Where Ideas Grow

i3S project wins 1st edition of the Nonô Pediatric Sarcomas Scholarship

Researcher Catarina Leite Pereira was the winner of the first edition of the Nonô Pediatric Sarcomas Scholarship, awarded by the Portuguese League Against Cancer (LPCC). Worth 15,000 euros, this award will allow the researcher to study the most common malignant bone tumor in children and advance towards new therapies.

Entitled “B2Tek-4OS: Bio-inspired and Bioengineered Technology for OSteosarcoma – unraveling OS to advance in novel targeted therapies”, Catarina Leite Pereira’s project “aims to take advantage of the latest bioengineering techniques to establish an advanced, multi-compartment in vitro model, for the study of osteosarcoma and metastatic disease”.

Although osteosarcoma is the most frequent malignant bone tumor in children, little progress has been made in the development of new therapies, thus limiting the treatment options for these patients.
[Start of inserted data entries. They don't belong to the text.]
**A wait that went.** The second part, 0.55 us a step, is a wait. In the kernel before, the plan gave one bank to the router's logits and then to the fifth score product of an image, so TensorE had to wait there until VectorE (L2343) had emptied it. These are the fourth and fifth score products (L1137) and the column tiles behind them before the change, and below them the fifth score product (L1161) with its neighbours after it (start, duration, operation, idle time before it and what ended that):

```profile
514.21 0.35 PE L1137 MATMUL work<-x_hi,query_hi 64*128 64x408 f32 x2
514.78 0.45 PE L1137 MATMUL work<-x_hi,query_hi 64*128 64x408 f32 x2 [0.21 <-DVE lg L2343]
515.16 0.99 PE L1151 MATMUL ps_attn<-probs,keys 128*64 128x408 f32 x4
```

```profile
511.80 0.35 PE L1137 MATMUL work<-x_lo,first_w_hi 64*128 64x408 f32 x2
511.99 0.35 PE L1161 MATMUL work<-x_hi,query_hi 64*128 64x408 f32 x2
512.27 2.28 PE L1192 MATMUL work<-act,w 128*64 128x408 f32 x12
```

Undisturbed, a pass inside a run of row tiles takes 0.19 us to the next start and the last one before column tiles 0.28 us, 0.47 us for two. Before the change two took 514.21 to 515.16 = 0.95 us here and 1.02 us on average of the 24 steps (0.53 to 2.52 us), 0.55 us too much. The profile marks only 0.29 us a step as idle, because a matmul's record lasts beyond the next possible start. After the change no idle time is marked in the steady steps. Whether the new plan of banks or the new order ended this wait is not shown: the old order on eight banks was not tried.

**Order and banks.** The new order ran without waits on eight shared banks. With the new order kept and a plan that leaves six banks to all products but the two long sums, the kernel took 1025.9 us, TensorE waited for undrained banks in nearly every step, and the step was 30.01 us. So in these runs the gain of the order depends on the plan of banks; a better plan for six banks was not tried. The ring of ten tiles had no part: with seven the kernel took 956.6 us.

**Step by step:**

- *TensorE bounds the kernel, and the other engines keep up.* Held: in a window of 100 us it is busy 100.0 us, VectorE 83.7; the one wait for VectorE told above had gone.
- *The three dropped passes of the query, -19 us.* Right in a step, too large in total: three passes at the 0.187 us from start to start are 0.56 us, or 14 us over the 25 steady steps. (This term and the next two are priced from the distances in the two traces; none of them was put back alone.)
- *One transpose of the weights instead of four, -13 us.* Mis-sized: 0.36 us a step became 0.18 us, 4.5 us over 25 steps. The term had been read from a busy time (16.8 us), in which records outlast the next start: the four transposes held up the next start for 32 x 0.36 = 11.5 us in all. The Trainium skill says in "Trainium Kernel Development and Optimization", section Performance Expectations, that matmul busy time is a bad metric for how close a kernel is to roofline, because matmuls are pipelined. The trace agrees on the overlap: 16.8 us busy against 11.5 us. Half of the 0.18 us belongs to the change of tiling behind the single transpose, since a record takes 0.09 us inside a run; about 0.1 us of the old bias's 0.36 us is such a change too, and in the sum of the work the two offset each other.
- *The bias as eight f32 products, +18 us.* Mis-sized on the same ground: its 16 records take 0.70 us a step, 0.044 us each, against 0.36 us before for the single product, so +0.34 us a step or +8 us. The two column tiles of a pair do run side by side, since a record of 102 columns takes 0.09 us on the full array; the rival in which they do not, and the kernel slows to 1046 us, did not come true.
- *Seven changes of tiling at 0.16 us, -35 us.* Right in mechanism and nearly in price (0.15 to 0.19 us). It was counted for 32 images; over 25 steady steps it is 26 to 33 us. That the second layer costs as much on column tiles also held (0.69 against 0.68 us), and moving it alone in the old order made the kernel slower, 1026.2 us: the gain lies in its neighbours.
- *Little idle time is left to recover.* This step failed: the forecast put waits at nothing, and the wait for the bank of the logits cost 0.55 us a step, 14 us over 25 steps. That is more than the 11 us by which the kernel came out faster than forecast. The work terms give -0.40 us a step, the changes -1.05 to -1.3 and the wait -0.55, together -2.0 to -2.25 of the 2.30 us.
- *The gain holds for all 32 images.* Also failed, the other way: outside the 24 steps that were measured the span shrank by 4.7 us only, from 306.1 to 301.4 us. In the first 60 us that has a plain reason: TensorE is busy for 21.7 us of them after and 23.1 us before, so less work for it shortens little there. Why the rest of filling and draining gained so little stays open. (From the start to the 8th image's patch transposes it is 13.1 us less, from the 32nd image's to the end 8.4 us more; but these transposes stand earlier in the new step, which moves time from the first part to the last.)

For this reason, explains the researcher, “it is essential to establish models that allow us to understand its biology, the way it progresses and the mechanisms that lead to metastatic disease”.

The “multi-compartment platform” developed by the i3S researcher will make it possible to study the disease and identify new therapeutic targets. In the future, Catarina Leite Pereira believes that this model could also be an added value as a pre-clinical tool in the screening of new drugs/therapies for the treatment of osteosarcoma.

For the researcher to win the first edition of this grant represents “an enormous honor”, but also a great responsibility: “I feel that the award of this grant is a recognition of the importance of my project in advancing research in Osteosarcoma and, above all, demonstrates how the combination of different areas of knowledge can contribute to change the clinical paradigm in this context”.

This funding will allow the researcher from the “Nanomedicine & Translational Drug Delivery” group to implement the first phase of the project, which consists of developing a 3D multicellular model of osteosarcoma. “By including the different cellular components that make up the tumor, namely tumor cells, stromal cells and immune cells, we intend to recapitulate in vitro its microenvironment and thus understand the different cell-cell and cell-extracellular matrix interactions in progression tumor”, she explains.